Taken from docker hub: https://hub.docker.com/r/tensorflow/tensorflow/tags/

I use nvidia-docker to run the container.

Here is an update version of to_multi_gpu() that is compatible with Keras 2.0:

from keras import backend as K
from keras.models import Model
from keras.layers import Input
from keras.layers.core import Lambda
from keras.layers.merge import Concatenate

def slice_batch(x, n_gpus, part):
    """
    Divide the input batch into [n_gpus] slices, and obtain slice no. [part].
    i.e. if len(x)=10, then slice_batch(x, 2, 1) will return x[5:].
    """
    sh = K.shape(x)
    L = sh[0] / n_gpus
    if part == n_gpus - 1:
        return x[part*L:]
    return x[part*L:(part+1)*L]


def to_multi_gpu(model, n_gpus=2):
    """Given a keras [model], return an equivalent model which parallelizes
    the computation over [n_gpus] GPUs.

    Each GPU gets a slice of the input batch, applies the model on that slice
    and later the outputs of the models are concatenated to a single tensor, 
    hence the user sees a model that behaves the same as the original.
    """
    with tf.device('/cpu:0'):
        x = Input(model.input_shape[1:], name=model.input_names[0])

    towers = []
    for g in range(n_gpus):
        with tf.device('/gpu:' + str(g)):
            slice_g = Lambda(slice_batch, lambda shape: shape, arguments={'n_gpus':n_gpus, 'part':g})(x)
            towers.append(model(slice_g))

    with tf.device('/cpu:0'):
        merged = Concatenate(axis=0)(towers)

    return Model(inputs=[x], outputs=[merged])

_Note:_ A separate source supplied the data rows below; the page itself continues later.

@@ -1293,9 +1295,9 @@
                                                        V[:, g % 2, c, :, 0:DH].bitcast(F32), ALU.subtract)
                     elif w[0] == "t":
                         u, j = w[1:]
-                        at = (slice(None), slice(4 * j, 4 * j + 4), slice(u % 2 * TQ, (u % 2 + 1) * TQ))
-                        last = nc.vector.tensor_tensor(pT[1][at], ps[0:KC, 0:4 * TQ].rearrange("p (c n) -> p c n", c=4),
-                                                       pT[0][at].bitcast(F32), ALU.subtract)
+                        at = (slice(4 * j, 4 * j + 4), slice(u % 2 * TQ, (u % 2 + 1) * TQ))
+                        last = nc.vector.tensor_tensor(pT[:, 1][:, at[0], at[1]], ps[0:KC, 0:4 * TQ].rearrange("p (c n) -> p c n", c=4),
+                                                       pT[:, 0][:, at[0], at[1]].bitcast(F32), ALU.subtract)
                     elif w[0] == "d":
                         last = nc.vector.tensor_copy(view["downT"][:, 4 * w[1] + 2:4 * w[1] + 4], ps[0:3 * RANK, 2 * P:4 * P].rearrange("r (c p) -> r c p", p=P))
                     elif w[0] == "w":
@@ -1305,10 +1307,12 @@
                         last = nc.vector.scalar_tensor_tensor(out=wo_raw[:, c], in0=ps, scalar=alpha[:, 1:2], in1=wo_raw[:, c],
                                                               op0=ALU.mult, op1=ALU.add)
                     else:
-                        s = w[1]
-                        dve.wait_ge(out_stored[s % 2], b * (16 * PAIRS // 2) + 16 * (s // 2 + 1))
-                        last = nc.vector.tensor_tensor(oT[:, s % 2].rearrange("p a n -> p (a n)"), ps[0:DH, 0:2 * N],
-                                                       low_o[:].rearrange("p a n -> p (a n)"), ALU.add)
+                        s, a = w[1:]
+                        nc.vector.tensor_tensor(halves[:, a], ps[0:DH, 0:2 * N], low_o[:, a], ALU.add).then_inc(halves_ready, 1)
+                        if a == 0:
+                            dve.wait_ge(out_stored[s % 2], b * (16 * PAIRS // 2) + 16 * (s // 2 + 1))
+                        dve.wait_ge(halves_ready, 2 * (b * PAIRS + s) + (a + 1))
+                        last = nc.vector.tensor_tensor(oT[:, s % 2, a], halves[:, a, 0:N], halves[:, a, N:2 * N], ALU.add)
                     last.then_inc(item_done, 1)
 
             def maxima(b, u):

Thanks @jonilaserson ! I can run three GPUs now :) However, I have to compile my model before and after I call "to_multi_gpu". Any ideas?

model=Sequential()
model.add(Dense(32,activation='relu',input_dim=(28 * 28)))
model.add(Dense(16,activation='relu'))
model.add(Dense(10,activation='softmax'))

model.compile(optimizer=RMSprop(lr=0.001), loss='categorical_crossentropy', metrics=['accuracy'])
model = multigpu.to_multi_gpu(model, n_gpus=3)
model.compile(optimizer=RMSprop(lr=0.001), loss='categorical_crossentropy', metrics=['accuracy'])
model.fit(train_images, train_labels, validation_split = 0.05, epochs=25, batch_size=64)
...
works!
model=Sequential()
model.add(Dense(32,activation='relu',input_dim=(28 * 28)))
model.add(Dense(16,activation='relu'))
model.add(Dense(10,activation='softmax'))

model.compile(optimizer=RMSprop(lr=0.001), loss='categorical_crossentropy', metrics=['accuracy'])
model = multigpu.to_multi_gpu(model, n_gpus=3)
...
RuntimeError: You must compile a model before training/testing. Use `model.compile(optimizer, loss)`.
model=Sequential()
model.add(Dense(32,activation='relu',input_dim=(28 * 28)))
model.add(Dense(16,activation='relu'))
model.add(Dense(10,activation='softmax'))

model = multigpu.to_multi_gpu(model, n_gpus=3)
model.compile(optimizer=RMSprop(lr=0.001), loss='categorical_crossentropy', metrics=['accuracy'])
...
AttributeError: 'Sequential' object has no attribute 'input_names'

@abrahamrhoffman
If you want to run anyway, change this line

x = Input(model.input_shape[1:], name=model.input_names[0])

to

x = Input(model.input_shape[1:], name="test_name")

and call multigpu.to_multi_gpu(model, n_gpus=3) before model.compile.

@palloc @avolkov1 @jonilaserson I can load the model no problem using model to json and from json. My problem is loading the weigths of multi-gpu model. I saved them with ModelCheckpoint .h5 extension. Any help or suggestion aprreaciated.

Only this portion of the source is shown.